In the Google Cloud Console, search for “Service Accounts” or navigate to IAM & Admin → Service Accounts
Click Create Service Account
Give it a name and grant the Vertex AI User role (roles/aiplatform.user)—this is the only role required
Once created, click on the service account to open its details
Go to the Keys tab and click Add Key → Create new key → JSON
A JSON file will download—paste its entire contents into the Service Account JSON field in Zep

Location

Enter your preferred GCP region (e.g., us-central1). If omitted, Zep uses a default region.

We recommend using Vertex AI over Google Gemini (AI Studio) for production workloads. Vertex AI offers better control over rate limits, allows you to increase quotas, and supports purchasing provisioned throughput if needed.

FAQ

Does Zep store our provider keys in its databases?

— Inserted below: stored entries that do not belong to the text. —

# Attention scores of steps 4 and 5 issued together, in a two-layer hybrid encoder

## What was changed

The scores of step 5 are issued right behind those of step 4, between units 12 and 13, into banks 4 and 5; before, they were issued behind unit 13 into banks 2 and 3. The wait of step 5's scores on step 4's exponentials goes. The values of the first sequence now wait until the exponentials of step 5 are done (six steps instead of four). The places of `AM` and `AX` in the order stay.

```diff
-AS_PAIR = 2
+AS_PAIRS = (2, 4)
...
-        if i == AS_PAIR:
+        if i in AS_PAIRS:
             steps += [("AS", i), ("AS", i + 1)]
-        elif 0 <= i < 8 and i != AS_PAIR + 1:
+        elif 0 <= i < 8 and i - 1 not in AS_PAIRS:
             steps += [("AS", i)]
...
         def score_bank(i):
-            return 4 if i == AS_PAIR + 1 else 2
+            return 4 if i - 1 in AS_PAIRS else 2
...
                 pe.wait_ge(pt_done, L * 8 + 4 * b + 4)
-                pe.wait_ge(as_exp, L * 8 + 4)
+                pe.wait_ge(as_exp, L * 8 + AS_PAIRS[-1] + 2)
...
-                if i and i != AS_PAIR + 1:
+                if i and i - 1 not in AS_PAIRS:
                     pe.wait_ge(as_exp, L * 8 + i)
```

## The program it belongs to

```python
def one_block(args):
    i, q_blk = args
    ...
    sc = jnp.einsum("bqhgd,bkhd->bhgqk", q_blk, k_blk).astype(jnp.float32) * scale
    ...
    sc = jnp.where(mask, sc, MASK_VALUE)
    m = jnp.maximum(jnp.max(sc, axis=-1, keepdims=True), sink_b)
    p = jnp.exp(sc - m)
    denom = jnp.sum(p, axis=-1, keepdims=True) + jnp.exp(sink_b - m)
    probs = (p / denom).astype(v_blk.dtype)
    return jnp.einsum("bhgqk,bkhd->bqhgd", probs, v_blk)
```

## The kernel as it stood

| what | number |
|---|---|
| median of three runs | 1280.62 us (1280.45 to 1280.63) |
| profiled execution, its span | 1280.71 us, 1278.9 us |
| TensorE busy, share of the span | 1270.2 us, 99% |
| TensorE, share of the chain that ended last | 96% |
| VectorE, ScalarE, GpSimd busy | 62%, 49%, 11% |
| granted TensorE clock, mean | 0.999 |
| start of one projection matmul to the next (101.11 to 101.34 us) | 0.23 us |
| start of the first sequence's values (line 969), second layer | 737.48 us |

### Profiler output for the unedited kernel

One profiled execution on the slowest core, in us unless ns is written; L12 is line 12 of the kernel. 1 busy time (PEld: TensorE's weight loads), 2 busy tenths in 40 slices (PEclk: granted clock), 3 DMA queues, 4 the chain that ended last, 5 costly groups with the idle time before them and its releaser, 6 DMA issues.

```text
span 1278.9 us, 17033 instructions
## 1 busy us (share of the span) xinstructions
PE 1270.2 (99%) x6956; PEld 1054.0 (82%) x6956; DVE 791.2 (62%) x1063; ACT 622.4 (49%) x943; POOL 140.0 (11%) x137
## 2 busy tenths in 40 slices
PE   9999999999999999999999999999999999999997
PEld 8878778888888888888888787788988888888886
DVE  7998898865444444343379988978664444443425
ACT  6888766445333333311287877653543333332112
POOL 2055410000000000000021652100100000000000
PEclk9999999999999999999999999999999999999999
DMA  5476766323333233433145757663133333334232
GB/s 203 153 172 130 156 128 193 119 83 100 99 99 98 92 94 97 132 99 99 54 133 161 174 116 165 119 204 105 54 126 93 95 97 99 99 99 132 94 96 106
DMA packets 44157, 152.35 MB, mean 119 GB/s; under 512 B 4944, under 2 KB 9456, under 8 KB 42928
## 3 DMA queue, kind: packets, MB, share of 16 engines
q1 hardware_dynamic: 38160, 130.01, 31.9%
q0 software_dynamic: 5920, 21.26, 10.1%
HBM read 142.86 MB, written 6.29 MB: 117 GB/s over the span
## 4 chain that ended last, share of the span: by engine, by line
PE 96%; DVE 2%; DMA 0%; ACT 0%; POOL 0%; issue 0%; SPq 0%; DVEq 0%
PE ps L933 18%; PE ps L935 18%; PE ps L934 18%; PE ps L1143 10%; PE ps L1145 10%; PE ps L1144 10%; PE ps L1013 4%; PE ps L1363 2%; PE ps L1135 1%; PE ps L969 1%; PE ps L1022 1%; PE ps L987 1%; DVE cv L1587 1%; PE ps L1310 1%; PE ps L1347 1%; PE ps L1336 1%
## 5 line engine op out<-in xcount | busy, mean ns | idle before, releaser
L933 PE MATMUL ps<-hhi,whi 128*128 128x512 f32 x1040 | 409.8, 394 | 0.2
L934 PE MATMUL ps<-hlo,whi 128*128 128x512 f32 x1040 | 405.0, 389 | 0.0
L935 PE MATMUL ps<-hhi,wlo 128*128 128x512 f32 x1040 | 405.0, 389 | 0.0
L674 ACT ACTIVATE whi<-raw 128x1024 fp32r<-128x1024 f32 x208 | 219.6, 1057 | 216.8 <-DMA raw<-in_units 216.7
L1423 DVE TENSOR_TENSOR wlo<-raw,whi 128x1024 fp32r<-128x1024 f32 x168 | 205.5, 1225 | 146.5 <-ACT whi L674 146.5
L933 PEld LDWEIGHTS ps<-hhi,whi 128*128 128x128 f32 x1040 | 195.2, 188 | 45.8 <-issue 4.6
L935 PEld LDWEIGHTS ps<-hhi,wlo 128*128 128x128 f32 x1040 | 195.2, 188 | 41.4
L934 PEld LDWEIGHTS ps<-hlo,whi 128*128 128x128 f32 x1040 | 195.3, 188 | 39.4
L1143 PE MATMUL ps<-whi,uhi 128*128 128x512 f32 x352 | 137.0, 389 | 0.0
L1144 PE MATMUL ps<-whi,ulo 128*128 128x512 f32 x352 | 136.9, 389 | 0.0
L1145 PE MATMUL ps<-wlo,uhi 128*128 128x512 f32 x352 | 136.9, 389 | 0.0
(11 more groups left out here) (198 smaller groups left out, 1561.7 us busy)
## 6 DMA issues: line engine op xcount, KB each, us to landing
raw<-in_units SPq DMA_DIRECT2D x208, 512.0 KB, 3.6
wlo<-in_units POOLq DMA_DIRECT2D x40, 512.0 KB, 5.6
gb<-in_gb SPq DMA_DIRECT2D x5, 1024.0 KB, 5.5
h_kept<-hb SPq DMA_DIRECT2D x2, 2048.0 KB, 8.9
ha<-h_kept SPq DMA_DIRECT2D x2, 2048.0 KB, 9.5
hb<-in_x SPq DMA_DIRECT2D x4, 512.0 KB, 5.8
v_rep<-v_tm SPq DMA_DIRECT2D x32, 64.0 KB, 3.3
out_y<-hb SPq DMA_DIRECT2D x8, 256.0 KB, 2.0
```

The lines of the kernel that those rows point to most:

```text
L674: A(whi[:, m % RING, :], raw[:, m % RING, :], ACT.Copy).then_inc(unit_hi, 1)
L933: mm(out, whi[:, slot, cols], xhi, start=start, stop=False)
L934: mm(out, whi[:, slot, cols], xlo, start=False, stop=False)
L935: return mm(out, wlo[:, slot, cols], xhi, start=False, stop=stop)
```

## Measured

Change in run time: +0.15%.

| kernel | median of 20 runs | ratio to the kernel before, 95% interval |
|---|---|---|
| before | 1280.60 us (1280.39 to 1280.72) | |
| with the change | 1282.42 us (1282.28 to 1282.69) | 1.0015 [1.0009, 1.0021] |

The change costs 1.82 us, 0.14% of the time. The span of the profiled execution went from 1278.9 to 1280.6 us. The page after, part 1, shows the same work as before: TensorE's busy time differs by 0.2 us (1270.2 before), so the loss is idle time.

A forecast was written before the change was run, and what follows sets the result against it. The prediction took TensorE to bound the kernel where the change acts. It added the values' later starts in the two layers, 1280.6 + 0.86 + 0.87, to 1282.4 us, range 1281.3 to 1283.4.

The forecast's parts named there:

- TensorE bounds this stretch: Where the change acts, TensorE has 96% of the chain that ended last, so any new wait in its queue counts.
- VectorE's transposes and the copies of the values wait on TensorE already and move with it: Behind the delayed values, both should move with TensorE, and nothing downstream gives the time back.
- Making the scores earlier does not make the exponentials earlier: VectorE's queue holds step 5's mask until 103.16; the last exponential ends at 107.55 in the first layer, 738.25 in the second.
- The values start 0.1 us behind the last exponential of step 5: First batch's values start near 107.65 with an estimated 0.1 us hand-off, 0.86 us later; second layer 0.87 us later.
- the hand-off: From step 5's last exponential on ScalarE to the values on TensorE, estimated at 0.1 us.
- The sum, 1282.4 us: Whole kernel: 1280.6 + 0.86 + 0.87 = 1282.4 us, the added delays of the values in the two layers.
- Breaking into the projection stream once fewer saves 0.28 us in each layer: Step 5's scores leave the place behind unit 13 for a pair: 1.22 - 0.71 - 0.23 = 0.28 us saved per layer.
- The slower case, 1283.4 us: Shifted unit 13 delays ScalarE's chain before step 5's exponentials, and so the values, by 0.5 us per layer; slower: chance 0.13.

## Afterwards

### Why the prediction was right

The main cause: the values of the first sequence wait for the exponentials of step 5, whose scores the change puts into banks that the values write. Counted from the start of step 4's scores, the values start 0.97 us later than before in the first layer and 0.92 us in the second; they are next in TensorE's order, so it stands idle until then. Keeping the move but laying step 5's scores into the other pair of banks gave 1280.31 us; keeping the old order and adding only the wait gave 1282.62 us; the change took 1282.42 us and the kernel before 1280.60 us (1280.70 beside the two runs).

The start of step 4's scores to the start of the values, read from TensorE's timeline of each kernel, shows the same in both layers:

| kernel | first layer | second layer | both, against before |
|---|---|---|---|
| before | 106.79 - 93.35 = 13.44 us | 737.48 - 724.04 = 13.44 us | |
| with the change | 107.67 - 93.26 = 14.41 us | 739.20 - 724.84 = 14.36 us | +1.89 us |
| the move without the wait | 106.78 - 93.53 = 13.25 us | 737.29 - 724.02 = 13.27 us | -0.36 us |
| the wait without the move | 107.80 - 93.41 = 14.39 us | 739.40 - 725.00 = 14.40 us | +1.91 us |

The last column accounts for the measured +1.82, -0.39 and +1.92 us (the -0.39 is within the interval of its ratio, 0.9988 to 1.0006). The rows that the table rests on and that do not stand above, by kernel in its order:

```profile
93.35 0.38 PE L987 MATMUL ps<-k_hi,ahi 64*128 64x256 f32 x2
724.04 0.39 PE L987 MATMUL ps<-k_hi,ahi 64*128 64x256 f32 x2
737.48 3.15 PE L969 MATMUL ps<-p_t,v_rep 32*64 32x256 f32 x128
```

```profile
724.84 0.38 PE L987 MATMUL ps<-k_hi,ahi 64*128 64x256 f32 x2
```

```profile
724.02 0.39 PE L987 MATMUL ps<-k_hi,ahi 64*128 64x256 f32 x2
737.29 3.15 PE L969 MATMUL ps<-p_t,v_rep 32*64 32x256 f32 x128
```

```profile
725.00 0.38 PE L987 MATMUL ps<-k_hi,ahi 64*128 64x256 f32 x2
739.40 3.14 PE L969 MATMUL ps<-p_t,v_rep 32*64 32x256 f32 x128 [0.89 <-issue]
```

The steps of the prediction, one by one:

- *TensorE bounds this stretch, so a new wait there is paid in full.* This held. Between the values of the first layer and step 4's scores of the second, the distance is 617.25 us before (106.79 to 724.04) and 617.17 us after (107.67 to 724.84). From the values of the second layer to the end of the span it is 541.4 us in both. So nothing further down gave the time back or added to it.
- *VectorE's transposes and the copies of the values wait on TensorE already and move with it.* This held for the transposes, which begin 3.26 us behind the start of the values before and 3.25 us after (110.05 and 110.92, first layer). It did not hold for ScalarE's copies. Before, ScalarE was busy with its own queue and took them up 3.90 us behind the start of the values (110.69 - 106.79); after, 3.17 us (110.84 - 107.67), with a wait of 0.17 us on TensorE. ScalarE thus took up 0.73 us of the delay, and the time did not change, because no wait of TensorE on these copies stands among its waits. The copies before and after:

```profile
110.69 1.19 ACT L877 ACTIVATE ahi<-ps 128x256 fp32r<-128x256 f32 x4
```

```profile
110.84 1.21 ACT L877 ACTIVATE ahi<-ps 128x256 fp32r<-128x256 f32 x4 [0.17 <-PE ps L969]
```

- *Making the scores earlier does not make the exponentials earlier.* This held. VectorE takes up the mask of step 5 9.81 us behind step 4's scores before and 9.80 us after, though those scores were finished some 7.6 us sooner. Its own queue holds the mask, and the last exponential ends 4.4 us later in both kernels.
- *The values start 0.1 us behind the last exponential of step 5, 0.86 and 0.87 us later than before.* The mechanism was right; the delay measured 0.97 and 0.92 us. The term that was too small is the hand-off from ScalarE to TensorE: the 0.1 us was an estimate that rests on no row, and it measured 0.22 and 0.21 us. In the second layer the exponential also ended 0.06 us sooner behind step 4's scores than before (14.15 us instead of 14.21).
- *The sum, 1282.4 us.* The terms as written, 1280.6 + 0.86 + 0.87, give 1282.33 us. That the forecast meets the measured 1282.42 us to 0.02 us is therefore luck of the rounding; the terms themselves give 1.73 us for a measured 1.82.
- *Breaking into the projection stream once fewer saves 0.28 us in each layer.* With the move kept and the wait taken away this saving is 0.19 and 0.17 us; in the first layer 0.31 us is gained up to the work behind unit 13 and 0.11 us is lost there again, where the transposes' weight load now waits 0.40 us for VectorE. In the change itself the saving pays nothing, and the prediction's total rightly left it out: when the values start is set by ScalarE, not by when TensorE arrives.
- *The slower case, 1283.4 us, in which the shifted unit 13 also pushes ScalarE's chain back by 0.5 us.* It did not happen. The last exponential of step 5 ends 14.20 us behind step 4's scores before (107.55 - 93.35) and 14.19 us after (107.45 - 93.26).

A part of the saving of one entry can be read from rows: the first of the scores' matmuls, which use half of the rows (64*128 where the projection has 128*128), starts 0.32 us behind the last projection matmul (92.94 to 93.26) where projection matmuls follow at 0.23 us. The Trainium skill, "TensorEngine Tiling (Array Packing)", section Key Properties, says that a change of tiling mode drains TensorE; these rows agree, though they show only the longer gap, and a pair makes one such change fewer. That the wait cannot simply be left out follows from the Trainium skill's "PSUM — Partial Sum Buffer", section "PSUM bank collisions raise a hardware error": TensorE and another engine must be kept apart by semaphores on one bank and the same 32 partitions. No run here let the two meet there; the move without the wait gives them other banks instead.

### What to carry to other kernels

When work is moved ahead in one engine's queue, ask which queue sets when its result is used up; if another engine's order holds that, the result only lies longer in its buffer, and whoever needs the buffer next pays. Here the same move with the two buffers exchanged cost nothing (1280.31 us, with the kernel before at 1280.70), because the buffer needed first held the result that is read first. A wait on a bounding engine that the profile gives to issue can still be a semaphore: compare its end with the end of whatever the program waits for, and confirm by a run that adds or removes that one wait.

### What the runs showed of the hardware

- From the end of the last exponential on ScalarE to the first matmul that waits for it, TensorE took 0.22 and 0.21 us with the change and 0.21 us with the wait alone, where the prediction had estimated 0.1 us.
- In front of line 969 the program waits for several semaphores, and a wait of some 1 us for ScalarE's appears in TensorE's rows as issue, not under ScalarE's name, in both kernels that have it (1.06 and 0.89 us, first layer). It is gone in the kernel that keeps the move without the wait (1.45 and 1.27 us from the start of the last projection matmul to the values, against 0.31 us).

No. Credentials are stored in an encrypted secrets manager (AWS SSM Parameter Store). Values are decrypted in memory only when needed and are never written to Zep databases or logs.

Can we use different vendors or models per project? Yes. Each project maintains its own provider configuration, including defaults and fallbacks. This is useful for isolating production from staging or testing providers side by side.

Can we prevent vendors from training on our data? Yes. Use the vendor endpoints and contractual controls that disable data retention or training. Zep routes requests accordingly and sets the necessary flags in each call.

How is usage billed? You receive invoices from Zep for Zep services only. LLM inference charges come directly from your vendors under your existing contract and pricing.

What happens if a key is compromised or needs rotation? Add a new credential in the dashboard and verify it. Then disable or delete the previous credential. Requests start using the new credential immediately with no downtime required.

How does BYOM affect observability? Requests are tagged by project and provider, so you can attribute usage and costs. Rate limits are applied per provider to protect budgets and enforce quotas.

Can we use a customer-managed KMS key? Contact support if you require customer-controlled encryption for credential storage.